Task objective: Retrieve each line that contains the word "else" from the entries below.

Data in this exercise:
★ ★ ★ ★
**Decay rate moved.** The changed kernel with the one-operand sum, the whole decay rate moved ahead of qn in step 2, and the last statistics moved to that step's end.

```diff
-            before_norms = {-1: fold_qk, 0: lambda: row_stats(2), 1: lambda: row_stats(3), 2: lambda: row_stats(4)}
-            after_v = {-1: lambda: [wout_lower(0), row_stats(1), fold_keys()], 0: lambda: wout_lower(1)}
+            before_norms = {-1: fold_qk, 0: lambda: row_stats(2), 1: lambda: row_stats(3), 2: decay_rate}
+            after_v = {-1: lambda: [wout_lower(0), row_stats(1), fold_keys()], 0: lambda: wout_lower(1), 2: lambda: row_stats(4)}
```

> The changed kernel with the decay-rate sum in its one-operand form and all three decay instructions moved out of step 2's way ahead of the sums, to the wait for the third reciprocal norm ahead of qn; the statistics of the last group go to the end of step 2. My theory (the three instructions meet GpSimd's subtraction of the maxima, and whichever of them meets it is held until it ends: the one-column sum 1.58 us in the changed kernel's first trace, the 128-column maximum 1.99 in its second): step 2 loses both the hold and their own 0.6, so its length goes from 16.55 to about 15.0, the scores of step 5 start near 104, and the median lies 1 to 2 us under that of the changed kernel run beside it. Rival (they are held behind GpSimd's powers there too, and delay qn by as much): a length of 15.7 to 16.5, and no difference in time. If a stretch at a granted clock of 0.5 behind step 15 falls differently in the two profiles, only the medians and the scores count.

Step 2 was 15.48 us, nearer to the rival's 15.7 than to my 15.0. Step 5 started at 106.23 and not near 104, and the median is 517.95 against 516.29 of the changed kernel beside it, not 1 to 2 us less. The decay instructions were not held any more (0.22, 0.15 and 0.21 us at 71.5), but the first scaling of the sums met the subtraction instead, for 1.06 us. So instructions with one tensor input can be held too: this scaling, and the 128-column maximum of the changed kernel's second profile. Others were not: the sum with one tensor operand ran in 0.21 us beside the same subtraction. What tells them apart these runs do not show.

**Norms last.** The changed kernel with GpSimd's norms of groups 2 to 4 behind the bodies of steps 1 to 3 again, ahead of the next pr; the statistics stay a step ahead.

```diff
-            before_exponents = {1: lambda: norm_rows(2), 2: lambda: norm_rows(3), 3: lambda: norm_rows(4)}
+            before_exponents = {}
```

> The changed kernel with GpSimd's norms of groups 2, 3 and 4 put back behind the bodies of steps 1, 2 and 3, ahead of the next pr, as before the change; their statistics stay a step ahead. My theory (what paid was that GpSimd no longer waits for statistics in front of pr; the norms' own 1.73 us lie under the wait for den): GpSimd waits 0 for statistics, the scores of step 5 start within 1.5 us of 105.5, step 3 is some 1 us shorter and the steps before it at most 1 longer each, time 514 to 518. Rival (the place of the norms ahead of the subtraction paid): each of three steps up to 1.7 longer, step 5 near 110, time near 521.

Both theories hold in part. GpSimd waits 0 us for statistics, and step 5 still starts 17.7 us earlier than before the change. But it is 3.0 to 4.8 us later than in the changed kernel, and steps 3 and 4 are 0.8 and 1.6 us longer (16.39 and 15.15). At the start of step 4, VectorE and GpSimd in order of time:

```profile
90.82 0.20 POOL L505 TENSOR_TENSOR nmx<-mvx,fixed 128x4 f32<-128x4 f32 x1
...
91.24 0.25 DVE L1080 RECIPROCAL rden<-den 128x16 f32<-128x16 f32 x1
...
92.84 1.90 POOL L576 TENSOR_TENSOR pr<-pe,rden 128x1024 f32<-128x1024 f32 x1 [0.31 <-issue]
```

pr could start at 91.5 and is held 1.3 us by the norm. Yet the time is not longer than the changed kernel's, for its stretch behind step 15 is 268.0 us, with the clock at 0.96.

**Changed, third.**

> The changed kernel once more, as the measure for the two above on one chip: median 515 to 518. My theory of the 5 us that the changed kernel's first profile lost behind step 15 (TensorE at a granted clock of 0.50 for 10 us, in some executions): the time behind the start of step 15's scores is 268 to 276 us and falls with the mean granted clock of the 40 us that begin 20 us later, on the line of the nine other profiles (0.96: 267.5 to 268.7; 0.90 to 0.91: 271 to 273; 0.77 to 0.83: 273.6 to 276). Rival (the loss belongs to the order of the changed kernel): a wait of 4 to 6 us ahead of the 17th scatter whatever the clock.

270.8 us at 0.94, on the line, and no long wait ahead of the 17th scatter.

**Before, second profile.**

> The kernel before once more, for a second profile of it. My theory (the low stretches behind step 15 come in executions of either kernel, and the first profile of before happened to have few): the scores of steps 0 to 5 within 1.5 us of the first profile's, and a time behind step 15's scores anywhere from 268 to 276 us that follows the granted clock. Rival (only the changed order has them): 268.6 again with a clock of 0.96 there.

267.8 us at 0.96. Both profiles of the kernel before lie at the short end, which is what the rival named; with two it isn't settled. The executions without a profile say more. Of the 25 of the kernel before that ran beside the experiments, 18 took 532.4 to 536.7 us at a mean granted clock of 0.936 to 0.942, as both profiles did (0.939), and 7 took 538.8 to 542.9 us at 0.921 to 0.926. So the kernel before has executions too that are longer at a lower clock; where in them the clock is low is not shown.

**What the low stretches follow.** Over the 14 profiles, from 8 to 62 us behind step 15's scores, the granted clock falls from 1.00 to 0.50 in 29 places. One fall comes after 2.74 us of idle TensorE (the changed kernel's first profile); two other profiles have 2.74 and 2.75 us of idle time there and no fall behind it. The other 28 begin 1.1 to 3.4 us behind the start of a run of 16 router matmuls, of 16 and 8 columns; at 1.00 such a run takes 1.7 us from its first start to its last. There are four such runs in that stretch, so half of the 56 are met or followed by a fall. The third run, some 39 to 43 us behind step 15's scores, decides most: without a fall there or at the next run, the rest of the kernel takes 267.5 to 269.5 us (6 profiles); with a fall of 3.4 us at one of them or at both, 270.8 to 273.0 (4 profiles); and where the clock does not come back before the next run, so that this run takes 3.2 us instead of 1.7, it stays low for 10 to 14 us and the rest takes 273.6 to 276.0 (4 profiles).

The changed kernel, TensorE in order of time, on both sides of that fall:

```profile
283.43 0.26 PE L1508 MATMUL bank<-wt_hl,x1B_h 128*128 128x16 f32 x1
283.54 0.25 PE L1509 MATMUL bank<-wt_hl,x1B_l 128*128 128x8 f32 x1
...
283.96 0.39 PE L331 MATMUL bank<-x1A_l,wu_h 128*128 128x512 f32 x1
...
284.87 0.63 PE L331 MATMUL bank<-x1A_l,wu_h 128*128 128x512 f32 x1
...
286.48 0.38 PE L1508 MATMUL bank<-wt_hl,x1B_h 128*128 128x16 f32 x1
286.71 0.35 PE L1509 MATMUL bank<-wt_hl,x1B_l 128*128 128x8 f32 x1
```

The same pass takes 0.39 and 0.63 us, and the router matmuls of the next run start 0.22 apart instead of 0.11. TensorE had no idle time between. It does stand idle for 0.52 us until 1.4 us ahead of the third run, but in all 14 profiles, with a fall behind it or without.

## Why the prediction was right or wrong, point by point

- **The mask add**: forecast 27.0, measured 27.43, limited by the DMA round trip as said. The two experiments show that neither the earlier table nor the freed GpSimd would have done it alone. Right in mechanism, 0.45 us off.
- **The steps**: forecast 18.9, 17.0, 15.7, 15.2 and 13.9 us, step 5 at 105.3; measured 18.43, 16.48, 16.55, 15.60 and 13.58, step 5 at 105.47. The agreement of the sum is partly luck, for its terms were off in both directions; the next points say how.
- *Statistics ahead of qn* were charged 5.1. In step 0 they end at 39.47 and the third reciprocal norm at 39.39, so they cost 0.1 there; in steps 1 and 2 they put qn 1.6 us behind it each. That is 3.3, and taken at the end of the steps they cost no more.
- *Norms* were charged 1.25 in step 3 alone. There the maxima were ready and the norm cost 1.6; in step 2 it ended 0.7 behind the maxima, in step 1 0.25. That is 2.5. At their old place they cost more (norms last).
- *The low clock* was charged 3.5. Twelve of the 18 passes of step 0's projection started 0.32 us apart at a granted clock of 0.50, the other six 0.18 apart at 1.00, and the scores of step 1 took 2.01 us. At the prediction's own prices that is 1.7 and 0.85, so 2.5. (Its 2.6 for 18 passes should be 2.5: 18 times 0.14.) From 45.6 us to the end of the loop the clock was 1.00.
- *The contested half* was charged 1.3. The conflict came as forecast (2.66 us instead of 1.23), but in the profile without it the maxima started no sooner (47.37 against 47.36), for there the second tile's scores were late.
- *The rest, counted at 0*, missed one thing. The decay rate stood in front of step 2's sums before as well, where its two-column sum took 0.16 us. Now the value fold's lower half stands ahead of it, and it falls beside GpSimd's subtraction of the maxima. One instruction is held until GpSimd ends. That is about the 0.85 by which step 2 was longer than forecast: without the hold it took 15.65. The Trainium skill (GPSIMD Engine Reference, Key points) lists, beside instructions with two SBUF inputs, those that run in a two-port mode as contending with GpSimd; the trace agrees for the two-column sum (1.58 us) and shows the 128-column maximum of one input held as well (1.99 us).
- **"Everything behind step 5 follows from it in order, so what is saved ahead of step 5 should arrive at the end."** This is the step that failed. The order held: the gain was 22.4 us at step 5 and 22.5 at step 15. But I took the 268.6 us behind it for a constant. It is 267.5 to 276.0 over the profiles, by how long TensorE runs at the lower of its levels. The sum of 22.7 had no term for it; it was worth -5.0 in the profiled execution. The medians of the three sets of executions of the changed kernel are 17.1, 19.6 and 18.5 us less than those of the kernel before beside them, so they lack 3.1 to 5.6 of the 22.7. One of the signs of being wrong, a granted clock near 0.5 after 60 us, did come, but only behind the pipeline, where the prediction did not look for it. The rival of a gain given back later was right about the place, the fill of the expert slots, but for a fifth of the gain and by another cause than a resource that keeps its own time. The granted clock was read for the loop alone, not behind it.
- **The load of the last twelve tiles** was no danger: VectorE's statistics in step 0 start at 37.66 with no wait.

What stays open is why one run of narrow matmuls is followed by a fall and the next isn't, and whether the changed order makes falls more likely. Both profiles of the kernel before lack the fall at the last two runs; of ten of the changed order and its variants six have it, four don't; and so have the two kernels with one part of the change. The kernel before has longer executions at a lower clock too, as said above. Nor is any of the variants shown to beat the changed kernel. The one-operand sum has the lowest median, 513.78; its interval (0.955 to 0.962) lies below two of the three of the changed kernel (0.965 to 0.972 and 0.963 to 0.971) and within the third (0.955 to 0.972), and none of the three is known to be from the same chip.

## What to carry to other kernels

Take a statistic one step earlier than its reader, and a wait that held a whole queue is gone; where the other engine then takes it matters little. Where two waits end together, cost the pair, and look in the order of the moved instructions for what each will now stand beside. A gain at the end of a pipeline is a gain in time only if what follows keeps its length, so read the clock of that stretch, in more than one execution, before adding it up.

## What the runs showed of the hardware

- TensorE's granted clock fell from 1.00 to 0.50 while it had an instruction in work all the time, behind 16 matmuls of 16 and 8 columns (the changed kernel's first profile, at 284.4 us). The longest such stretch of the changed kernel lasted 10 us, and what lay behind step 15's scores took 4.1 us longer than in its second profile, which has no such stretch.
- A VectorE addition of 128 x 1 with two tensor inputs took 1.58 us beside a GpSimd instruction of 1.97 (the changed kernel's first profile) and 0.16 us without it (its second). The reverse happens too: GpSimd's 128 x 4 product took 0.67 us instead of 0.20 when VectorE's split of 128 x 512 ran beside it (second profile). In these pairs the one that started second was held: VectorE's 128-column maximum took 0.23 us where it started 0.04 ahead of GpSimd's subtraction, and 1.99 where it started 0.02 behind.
★ ★ ★ ★
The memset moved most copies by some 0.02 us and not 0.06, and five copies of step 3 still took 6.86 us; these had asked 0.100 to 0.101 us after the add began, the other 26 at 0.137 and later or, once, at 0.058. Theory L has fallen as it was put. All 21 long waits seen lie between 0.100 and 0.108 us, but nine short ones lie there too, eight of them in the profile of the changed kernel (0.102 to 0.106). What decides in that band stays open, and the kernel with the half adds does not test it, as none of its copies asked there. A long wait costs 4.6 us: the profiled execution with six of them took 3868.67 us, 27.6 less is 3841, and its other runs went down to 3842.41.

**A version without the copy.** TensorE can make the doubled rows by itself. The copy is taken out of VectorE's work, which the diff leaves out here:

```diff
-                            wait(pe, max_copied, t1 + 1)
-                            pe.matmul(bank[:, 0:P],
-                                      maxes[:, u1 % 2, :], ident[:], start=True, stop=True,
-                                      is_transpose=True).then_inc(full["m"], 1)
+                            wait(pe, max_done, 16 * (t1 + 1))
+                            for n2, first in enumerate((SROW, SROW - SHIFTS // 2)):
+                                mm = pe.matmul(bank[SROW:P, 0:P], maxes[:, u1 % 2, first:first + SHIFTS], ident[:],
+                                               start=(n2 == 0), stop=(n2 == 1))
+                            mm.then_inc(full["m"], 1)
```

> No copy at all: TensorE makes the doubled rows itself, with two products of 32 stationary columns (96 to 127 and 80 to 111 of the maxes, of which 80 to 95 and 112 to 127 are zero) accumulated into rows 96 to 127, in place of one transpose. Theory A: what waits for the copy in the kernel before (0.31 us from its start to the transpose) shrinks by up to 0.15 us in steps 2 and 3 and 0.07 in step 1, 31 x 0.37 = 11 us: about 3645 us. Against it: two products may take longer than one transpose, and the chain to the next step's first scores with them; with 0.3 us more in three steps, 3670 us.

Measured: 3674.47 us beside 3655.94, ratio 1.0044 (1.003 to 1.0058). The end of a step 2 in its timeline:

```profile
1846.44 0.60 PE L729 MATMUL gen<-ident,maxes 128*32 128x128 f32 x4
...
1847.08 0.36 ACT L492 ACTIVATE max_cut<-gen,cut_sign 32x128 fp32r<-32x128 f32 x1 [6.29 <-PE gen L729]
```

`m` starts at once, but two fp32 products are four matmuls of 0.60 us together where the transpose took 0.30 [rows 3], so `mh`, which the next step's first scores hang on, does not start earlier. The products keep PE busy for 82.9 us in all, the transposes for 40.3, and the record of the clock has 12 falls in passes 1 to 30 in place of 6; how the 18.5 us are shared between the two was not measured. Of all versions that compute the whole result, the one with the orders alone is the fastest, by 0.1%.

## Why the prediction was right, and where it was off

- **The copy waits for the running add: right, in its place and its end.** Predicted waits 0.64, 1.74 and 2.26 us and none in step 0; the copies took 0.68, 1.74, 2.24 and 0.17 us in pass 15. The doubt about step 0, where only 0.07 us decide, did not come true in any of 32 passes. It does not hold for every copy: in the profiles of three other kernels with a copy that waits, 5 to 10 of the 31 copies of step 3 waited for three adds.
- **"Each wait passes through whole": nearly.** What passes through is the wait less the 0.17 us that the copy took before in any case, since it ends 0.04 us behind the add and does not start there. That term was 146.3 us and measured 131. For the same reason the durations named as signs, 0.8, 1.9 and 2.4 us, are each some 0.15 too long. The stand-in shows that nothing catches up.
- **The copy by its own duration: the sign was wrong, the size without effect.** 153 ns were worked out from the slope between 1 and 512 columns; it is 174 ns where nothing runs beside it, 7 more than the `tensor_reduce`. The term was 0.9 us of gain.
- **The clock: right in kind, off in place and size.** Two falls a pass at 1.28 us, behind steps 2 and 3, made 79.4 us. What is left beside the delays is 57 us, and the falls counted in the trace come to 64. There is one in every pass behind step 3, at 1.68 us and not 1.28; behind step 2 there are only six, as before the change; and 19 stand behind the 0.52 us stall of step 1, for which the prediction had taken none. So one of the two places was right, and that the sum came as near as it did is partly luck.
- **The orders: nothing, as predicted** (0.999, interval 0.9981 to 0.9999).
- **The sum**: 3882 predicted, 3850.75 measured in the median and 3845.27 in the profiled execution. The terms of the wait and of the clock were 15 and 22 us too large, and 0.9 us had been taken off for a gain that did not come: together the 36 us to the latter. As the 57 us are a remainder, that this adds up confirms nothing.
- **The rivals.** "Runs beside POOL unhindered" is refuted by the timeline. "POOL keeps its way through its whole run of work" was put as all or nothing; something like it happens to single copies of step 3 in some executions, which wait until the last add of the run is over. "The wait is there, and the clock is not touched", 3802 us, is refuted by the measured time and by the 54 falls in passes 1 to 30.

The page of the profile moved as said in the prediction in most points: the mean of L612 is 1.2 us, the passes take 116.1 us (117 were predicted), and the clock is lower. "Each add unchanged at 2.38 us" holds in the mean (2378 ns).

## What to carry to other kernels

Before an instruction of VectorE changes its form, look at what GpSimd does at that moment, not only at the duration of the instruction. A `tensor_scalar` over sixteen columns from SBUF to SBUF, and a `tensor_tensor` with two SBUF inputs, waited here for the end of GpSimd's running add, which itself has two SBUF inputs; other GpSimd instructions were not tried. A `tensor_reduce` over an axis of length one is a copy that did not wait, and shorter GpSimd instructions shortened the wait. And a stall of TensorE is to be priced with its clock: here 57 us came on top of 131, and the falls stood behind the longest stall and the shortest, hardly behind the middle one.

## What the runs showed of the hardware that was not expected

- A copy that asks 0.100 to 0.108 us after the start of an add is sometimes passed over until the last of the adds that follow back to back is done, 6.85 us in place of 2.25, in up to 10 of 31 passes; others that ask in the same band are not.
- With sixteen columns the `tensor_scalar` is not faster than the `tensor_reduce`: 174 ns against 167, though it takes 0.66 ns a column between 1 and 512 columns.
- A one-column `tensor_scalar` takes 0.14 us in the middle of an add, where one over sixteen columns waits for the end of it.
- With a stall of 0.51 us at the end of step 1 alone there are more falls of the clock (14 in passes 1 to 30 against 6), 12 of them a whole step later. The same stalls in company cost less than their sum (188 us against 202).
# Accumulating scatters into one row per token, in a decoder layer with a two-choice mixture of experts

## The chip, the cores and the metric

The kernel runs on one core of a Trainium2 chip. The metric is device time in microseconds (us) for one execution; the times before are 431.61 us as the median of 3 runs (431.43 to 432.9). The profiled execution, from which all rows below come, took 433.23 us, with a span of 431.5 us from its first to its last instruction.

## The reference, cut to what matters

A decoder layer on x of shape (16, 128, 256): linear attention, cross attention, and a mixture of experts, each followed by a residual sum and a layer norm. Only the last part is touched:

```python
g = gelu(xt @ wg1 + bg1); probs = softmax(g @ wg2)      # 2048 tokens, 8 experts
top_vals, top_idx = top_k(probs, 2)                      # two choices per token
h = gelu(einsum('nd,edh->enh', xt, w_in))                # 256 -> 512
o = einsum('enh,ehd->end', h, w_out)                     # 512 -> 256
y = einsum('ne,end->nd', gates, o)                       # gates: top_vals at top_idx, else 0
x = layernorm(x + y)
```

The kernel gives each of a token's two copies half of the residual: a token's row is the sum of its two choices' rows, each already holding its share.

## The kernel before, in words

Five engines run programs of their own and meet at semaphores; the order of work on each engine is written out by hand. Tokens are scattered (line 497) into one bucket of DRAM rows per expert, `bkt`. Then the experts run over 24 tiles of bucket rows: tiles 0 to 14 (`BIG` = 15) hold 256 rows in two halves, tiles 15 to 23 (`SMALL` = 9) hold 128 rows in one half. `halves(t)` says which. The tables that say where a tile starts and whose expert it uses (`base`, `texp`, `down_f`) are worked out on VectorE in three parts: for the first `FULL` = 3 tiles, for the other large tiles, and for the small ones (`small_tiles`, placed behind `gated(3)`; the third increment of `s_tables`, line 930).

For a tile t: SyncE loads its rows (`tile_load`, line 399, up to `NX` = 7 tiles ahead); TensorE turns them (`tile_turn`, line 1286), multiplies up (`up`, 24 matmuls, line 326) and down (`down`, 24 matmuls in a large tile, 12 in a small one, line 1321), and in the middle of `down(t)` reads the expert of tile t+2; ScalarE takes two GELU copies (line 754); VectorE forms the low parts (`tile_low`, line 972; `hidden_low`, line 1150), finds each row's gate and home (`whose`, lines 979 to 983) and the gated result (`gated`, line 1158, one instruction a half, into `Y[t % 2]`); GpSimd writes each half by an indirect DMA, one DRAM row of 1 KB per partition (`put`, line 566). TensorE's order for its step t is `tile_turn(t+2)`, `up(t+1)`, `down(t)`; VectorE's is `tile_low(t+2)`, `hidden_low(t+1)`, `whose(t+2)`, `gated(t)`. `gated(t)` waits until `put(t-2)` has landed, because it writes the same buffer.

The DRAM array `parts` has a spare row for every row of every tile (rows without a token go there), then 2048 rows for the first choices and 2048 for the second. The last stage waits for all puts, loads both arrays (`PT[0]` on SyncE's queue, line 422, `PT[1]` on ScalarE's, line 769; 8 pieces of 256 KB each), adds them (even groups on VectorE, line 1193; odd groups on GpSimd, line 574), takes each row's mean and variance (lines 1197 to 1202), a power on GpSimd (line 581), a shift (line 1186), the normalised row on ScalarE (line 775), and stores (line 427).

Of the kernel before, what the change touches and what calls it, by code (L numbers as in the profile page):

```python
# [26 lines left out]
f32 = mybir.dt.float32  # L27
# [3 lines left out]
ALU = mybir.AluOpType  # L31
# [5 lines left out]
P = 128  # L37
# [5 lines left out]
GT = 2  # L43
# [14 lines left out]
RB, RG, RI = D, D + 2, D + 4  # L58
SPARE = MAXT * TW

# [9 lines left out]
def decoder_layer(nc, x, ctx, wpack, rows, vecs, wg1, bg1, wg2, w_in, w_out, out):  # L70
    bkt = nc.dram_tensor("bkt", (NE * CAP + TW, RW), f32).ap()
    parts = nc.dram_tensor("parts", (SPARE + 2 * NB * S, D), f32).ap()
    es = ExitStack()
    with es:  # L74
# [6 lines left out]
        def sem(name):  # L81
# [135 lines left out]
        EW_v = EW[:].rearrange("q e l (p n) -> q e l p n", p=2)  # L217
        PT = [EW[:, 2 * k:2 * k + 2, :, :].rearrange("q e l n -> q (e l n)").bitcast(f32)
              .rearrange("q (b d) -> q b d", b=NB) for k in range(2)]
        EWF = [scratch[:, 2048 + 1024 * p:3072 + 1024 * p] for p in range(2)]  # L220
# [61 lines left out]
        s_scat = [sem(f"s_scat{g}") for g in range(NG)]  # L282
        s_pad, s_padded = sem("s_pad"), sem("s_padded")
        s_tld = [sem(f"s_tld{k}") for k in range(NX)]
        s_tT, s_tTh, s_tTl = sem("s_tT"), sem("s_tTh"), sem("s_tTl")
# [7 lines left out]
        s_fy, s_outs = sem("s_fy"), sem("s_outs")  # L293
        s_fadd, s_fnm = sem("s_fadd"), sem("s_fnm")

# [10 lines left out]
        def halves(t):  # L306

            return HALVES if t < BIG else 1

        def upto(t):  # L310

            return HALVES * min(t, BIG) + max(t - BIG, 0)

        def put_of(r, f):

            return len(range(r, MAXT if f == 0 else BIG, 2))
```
★ ★ ★ ★
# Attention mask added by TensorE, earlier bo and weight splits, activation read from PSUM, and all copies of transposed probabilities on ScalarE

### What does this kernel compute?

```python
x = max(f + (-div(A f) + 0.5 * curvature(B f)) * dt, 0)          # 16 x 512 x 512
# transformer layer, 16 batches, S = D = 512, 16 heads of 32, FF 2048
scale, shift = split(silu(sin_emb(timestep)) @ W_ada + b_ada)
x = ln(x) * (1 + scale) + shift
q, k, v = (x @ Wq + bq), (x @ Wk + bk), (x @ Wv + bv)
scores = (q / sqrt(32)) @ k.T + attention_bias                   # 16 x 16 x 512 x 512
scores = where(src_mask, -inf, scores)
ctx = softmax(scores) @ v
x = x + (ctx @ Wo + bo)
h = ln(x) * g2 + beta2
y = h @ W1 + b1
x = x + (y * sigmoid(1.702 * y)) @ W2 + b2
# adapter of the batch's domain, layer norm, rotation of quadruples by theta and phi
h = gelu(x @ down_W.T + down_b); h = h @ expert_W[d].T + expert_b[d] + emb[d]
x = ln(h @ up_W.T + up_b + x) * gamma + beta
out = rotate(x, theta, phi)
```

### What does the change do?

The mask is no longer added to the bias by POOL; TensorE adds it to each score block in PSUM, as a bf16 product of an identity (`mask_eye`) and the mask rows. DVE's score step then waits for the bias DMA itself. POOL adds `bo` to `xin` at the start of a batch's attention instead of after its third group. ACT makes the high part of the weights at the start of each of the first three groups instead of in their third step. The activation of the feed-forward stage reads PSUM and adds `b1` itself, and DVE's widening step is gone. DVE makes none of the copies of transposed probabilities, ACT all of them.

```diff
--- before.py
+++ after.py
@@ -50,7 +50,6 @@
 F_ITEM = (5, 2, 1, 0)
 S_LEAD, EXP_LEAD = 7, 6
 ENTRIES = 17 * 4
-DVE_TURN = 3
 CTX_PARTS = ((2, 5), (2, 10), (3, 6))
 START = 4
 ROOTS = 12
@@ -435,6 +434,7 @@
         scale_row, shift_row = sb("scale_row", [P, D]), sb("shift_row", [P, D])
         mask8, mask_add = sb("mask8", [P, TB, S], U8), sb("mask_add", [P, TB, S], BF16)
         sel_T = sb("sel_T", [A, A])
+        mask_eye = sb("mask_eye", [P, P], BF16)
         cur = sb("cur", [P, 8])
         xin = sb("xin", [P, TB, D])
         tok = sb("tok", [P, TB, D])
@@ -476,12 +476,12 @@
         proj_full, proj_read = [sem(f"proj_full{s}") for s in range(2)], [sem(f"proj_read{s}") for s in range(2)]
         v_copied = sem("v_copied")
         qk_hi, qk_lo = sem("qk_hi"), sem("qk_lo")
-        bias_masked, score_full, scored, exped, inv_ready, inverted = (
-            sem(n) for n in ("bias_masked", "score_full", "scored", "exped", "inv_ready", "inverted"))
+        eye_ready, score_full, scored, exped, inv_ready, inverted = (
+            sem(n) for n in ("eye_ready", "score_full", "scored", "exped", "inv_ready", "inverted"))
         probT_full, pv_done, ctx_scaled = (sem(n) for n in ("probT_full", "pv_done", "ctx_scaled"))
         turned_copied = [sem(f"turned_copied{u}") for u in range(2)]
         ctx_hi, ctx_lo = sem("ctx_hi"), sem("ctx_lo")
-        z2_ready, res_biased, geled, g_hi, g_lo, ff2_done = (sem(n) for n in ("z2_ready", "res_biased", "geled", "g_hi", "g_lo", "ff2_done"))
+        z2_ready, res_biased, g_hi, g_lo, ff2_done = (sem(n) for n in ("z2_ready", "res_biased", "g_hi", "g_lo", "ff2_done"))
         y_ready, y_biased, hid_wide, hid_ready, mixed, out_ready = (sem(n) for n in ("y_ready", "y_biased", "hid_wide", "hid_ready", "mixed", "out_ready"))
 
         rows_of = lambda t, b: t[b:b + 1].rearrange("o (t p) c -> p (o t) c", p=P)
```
★ ★ ★ ★
Your response:
y = einsum('ne,end->nd', gates, o)                       # gates: top_vals at top_idx, else 0
            return HALVES if t < BIG else 1
            return len(range(r, MAXT if f == 0 else BIG, 2))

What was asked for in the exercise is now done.